2023/07/12
国語の本質
いつも精神論ばかりなので、今回はその教科について具体的な考え方やアドバイスをしようと思います。
ただし、国語の本質と題しておきながら、そんな答えは見つかっておらず、あくまで現代国語教育の一側面のお話になっていくことを予めご理解ください。まず、僕と国語の出会いから。
国語を解く、国語の授業を受けるにあたり、いつも何をやっているんだ?という実感でした。
傍線部はなぜかと言われ、よくわからないなりにその根拠を示してみると、違う部分を抜粋してみたり、もっと客観的に書けだのと指摘されるなりで、そもそもわかっていないから答えを見ても、「ああ。」ともならない。とりあえず漢字だけ暗記して少しでも点数を取ろうという小学生の小テストのような感覚。
こういうとらえどころのなさというのが国語の勉強しがたく、退屈で、つまらないという印象を与える根源だと思っています。
しかし僕はある二人の先生との出会いから、国語、ひいては文学や言葉に対する見方が変わり、間違っていたとしても面白いという印象になっていきました。
まず一人目は、小説の見方を広げてくれた師のこと。
その方は、余りにも拡大解釈を受け入れてくれるだけでなく、我々が思いつかない、ついていけなくなるほど、自信の突飛で独創的な解釈をこじつけて説得してくるような方でした。
例えば、ある小説の引用で”僕はハンバーグが好きだ、でも和食も嫌いじゃない”という感じの文章があったとき、その背景にはロック好きな男とフォークソング好きな女がよく音楽観をめぐりよく言い合いをする間柄で、舞台はファミレスで男がいつも頼まないサバ味噌煮定食を頼んだ時に女が指摘したときのセリフだったと思う。

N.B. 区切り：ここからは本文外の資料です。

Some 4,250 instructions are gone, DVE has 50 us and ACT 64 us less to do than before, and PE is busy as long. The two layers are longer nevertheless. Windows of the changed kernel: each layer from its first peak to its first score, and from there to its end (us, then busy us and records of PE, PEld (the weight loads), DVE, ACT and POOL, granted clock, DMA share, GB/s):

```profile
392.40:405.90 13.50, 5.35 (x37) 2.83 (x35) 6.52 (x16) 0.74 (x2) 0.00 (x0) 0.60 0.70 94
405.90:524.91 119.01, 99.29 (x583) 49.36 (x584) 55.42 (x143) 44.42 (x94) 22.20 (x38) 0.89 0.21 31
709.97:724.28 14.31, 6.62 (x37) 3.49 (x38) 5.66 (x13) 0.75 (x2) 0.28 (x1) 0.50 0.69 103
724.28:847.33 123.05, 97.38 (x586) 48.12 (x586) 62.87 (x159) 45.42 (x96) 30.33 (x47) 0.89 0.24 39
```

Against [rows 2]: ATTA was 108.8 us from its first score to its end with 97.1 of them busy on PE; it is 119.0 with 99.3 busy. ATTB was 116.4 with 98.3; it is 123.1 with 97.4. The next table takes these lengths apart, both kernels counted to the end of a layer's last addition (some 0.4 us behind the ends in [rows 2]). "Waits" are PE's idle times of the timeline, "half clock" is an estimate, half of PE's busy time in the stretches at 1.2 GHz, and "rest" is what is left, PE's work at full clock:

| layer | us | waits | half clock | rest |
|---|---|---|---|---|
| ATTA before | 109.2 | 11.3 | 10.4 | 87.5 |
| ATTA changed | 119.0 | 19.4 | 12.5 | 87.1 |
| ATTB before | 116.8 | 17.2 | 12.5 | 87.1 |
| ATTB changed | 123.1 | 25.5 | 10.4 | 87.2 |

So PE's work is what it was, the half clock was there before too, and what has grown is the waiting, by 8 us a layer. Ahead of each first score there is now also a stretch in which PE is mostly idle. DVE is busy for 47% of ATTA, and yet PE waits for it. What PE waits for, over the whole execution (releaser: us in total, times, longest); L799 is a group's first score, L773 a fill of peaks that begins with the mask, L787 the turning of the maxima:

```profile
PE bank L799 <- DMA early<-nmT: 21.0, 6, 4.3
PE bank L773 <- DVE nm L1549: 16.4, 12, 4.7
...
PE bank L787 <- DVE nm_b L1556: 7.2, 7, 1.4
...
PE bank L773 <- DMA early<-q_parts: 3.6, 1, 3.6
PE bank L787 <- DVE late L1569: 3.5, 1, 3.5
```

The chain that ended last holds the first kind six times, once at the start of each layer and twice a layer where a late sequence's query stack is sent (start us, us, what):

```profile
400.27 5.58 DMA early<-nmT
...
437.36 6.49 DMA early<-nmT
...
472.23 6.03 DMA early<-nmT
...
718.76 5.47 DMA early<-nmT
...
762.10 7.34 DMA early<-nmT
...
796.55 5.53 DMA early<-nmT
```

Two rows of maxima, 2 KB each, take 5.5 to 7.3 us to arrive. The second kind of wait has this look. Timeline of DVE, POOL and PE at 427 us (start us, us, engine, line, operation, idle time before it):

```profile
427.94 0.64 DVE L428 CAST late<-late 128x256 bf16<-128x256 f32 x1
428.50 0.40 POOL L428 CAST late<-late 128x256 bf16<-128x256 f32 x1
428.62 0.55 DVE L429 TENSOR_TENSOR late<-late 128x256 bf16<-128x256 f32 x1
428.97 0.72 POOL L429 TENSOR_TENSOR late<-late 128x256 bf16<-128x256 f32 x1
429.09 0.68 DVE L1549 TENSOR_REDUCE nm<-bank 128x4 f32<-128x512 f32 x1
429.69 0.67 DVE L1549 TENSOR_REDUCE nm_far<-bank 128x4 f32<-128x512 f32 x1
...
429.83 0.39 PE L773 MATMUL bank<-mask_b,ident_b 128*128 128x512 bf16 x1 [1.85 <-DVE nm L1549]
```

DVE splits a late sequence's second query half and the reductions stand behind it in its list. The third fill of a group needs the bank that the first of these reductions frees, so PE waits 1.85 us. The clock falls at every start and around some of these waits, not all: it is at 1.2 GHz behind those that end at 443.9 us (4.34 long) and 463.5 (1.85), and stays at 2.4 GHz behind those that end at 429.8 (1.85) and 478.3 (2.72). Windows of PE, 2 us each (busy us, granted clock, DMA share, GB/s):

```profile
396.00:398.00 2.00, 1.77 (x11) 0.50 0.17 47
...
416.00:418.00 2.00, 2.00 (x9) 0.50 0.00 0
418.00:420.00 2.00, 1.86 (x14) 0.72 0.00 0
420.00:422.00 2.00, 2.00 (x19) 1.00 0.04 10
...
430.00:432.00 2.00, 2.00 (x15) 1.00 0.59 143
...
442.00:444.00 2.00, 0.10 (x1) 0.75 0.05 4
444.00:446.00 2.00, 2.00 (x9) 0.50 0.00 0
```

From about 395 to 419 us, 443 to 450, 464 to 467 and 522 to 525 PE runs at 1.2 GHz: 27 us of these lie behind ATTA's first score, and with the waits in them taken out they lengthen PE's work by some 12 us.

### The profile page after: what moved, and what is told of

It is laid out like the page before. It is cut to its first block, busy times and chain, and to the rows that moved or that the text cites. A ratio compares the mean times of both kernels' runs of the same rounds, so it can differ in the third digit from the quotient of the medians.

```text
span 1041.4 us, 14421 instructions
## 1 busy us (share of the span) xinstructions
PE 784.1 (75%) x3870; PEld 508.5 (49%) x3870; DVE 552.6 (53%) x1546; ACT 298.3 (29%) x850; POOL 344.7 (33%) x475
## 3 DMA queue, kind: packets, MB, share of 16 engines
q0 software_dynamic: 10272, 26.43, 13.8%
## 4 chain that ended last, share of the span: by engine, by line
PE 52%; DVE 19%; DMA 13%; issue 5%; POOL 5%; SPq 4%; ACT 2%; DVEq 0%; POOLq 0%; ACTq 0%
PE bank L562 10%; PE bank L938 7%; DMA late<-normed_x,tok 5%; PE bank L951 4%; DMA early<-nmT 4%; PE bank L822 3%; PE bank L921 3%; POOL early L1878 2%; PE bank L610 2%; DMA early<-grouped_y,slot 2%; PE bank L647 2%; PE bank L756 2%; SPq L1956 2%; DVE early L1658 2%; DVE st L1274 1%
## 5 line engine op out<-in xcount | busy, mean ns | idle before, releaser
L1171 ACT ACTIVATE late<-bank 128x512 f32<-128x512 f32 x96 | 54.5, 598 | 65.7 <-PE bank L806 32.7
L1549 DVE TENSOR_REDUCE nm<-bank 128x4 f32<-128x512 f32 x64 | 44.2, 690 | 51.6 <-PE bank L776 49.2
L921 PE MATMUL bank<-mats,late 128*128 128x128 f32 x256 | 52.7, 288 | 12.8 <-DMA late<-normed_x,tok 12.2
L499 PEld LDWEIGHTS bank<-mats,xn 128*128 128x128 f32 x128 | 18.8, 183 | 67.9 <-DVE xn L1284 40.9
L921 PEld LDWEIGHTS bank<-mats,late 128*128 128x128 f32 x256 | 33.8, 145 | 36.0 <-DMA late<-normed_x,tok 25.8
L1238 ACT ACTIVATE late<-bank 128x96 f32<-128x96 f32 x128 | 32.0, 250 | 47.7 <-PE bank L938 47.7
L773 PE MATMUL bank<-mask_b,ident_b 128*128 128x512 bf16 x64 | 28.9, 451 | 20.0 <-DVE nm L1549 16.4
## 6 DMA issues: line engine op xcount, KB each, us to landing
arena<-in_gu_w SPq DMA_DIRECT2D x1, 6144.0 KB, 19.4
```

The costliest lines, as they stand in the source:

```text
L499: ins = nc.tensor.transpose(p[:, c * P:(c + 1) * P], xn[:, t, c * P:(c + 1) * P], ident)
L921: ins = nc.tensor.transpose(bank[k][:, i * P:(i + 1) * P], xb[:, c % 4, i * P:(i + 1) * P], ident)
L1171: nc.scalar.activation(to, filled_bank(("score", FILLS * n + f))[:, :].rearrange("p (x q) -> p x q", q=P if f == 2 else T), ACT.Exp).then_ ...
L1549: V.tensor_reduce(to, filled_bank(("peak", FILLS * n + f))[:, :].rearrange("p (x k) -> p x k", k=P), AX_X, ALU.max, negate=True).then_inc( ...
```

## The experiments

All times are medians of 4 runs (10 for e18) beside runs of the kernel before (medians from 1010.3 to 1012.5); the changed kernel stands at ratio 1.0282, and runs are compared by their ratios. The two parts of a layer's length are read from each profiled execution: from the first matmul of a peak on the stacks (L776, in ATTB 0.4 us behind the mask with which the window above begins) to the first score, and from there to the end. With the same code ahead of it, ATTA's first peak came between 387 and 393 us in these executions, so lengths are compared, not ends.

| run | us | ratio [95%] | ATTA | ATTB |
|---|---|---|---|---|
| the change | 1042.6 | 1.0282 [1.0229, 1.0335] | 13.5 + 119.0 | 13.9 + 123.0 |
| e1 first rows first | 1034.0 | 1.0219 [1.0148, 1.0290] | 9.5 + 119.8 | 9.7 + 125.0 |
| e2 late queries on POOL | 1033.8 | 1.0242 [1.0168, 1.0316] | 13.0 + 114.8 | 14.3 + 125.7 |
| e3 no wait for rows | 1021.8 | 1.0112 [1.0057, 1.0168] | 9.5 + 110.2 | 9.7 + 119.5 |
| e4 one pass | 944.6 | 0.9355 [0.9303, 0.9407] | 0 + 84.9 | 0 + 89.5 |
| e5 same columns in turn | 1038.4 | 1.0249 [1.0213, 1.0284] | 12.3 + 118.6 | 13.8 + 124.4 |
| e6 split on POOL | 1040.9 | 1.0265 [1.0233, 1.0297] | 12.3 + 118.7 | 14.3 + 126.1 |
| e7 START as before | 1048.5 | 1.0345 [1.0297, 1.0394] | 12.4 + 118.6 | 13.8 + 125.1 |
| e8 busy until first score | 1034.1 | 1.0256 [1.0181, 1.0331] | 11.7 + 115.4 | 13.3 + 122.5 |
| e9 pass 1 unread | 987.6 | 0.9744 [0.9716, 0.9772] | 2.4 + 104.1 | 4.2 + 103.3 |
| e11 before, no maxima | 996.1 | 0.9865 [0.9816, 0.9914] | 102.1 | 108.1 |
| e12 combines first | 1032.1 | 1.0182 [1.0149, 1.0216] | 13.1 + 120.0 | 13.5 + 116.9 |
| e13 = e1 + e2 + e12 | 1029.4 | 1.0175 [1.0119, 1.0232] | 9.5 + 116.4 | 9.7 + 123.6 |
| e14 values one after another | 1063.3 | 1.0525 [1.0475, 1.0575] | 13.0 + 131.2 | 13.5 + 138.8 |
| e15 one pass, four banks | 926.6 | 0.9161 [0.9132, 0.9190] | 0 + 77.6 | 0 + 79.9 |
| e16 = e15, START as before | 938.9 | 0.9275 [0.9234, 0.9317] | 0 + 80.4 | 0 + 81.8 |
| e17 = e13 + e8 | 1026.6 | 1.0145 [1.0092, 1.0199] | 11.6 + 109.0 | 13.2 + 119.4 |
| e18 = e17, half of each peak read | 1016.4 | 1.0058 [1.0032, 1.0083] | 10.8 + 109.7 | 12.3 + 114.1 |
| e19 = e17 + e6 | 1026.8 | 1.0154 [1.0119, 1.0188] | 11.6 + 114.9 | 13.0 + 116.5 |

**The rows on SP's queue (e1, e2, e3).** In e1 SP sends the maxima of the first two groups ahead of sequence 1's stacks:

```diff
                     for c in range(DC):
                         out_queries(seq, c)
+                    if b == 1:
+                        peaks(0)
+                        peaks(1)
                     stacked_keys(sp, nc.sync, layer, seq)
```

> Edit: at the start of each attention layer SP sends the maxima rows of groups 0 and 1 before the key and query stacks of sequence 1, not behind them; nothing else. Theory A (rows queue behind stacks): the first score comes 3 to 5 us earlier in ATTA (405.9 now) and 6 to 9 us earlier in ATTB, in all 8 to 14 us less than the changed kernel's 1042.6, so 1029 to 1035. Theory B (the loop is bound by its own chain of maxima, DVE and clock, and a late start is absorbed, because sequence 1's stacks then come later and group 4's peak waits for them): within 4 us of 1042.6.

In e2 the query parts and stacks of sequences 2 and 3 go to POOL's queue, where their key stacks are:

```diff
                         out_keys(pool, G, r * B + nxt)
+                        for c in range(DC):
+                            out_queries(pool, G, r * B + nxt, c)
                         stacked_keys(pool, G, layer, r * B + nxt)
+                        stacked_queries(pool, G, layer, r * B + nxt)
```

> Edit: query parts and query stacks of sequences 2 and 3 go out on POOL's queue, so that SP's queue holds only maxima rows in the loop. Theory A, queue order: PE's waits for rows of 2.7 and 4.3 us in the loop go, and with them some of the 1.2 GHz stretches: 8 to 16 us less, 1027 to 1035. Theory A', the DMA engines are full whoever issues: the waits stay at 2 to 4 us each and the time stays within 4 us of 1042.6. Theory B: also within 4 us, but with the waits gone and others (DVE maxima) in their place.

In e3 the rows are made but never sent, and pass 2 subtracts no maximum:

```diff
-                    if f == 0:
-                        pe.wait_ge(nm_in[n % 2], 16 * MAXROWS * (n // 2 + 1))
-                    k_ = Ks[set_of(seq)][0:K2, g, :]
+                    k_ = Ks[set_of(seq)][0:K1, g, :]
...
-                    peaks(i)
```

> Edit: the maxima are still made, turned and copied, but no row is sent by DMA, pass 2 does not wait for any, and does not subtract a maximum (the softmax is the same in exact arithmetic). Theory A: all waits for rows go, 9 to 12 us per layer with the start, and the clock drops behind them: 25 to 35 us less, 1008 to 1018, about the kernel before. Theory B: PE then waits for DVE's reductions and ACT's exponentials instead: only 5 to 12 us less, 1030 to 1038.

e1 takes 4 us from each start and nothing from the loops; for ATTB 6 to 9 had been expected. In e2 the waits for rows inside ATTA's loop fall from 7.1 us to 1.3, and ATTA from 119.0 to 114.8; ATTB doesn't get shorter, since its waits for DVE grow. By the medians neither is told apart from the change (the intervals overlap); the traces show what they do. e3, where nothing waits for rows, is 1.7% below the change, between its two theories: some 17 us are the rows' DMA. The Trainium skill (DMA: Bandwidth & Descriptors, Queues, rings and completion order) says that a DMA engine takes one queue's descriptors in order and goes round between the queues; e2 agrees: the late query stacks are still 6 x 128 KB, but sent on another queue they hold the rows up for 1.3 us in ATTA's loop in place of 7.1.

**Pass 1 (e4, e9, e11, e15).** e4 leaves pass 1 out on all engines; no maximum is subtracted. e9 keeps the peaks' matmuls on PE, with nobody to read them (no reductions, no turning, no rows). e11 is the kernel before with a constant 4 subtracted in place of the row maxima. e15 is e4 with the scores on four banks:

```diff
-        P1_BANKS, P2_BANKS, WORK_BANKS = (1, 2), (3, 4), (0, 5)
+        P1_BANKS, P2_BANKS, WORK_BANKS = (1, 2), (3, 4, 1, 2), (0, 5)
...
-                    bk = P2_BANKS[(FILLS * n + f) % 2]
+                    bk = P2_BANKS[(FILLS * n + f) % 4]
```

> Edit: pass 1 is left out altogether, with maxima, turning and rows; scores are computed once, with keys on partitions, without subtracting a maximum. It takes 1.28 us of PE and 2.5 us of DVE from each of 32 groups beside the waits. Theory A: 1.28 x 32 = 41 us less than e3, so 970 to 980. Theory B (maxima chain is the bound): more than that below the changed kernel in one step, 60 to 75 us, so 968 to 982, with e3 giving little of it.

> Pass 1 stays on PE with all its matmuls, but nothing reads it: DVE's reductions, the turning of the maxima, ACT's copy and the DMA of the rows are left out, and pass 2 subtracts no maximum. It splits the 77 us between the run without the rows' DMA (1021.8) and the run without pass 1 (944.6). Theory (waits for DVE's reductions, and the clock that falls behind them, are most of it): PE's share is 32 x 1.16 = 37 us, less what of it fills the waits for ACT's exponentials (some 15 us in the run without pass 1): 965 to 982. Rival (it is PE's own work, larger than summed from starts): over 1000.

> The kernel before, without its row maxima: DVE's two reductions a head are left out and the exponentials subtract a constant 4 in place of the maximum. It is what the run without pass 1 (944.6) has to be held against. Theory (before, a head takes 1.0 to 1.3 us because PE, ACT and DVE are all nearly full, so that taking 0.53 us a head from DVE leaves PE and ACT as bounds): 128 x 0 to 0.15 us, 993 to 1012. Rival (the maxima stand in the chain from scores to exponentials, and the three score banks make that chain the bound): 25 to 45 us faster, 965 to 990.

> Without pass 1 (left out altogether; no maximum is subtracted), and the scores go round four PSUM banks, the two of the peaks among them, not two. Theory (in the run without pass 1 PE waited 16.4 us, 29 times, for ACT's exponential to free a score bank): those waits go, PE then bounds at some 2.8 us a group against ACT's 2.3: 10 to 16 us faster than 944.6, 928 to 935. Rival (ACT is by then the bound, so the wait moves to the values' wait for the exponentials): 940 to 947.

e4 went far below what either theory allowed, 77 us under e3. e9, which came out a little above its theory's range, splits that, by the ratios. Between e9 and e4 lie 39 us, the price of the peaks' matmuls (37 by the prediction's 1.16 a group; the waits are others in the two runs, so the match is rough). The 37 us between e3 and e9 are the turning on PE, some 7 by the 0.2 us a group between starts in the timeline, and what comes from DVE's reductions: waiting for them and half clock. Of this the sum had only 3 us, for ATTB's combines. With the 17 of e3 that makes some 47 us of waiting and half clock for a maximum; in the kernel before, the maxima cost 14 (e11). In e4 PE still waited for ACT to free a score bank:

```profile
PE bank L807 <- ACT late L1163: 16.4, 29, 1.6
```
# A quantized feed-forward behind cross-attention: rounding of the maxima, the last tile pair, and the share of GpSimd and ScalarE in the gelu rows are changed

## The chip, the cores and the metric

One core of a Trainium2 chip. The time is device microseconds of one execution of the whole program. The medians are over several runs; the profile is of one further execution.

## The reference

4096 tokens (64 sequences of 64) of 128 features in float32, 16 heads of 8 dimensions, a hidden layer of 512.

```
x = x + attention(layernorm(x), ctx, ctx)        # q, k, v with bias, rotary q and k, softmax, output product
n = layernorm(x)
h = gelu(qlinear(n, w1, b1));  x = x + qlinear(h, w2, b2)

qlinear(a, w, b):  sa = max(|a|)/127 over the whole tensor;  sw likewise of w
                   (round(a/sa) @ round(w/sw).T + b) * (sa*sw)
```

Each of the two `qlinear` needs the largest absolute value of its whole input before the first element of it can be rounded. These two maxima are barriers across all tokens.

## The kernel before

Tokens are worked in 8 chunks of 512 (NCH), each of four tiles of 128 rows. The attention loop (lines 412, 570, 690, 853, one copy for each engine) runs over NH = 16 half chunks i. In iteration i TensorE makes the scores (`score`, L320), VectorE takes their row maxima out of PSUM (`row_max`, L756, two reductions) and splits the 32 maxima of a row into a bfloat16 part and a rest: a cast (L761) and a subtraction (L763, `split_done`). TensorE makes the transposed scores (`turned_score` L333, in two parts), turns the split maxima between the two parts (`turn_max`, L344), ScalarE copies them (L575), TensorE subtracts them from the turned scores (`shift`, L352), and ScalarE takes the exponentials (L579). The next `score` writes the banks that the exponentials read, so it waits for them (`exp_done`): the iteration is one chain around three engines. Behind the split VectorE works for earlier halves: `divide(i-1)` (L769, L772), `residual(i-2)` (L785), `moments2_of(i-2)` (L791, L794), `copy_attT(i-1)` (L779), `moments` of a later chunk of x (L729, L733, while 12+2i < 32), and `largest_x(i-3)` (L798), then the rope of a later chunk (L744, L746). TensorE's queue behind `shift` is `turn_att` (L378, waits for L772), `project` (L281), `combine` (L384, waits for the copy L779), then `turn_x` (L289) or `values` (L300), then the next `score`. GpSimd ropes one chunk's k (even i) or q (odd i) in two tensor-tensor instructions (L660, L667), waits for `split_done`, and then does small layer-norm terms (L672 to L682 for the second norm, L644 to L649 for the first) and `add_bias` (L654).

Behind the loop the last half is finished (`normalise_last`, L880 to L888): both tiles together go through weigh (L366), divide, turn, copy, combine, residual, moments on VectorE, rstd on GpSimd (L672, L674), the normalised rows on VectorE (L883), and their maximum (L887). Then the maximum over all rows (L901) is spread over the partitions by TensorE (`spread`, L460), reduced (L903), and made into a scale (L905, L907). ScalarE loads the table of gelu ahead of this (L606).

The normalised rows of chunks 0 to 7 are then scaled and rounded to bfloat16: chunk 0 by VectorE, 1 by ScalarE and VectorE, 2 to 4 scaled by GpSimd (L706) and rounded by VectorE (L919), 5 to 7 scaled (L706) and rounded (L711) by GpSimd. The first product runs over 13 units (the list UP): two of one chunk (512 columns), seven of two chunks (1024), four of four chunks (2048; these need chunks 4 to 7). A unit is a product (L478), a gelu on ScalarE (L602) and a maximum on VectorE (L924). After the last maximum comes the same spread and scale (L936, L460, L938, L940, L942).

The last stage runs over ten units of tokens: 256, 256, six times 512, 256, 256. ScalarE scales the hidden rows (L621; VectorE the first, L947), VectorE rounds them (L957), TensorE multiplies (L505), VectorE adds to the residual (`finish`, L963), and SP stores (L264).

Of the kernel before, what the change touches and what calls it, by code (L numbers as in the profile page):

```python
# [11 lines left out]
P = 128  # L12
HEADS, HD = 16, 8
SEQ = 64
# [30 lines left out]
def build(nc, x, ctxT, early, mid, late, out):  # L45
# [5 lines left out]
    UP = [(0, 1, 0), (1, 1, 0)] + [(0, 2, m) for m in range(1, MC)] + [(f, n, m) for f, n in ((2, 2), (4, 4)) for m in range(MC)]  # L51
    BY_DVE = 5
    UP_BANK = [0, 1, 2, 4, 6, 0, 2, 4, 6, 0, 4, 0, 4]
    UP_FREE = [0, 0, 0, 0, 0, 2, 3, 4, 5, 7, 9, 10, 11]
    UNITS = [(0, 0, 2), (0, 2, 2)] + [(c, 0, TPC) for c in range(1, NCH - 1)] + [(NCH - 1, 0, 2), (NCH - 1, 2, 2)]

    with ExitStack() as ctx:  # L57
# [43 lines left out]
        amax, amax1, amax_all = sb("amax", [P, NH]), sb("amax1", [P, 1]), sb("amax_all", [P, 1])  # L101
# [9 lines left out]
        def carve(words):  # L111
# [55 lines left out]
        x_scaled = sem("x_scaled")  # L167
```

当時の僕はひどいもので、何の含みも持たず、本当に食の趣向について話していたと思っていました。先生は「この男の子は大きな一歩を踏みだしたな」といって教室の空気をぽかーんとさせてから、こう続けました。「これはロックばかりじゃなくて、これからは別ジャンルの音楽を聴くっていう意思表明ともとれる。僕は無理がある、と思いつつもいろんなさりげないセリフを伝って説得されるうちに、確かにそうかもと思い始めていました。
極めつけには、「これは実は愛の告白なんだ。」といい、抜粋の小説の前後を先生自身が創造し、ギャル好きだった男の子とその子に思いを寄せながらも真逆のタイプの素朴な女の子という設定にしてしまい、ついに大逆転で男の心をつかんだともとれる。と。
僕はその人の国語が好きでたまらなかったのです。知らない間に何でもなかったワンシーンが大きな意味を持つマジックを見せられているようで。まるで文と文を集めてつなげて、一つの真実を作り上げる探偵のような授業が楽しく、自分で勉強する時も点数や正解を求めず、好きに想像し、創造していく、勉強とも呼べないような勉強に変わったとき、確かに僕は国語を好きになっていました。
文の、現代国語の持つ一つの側面は試験のために画一的な答えを求められること。しかしそれは国語の入り口に過ぎない。その文を拡大解釈する中で、これは全員納得がいくというものが客観的ということなんだと知ったとき、僕にとってあれほど不明だった客観的の意味が分かるようになっていました。
さて、(もう一人の先生との出会いをここに記すには少し疲れてきましたので今後記すとして)落としどころが欲しいころになってきました。
国語の本質は何か断定しかねますが、本質ではないものは漢字を覚えたり、一つの客観的な答えを出す教科ではないということ。独自で文に意味を持たせ、筆者と読者、またほかの読者と無数の解釈を楽しむ。漢字や客観的な答えというのはそのための手段に過ぎないというのが僕の国語に対する拡大解釈でございます。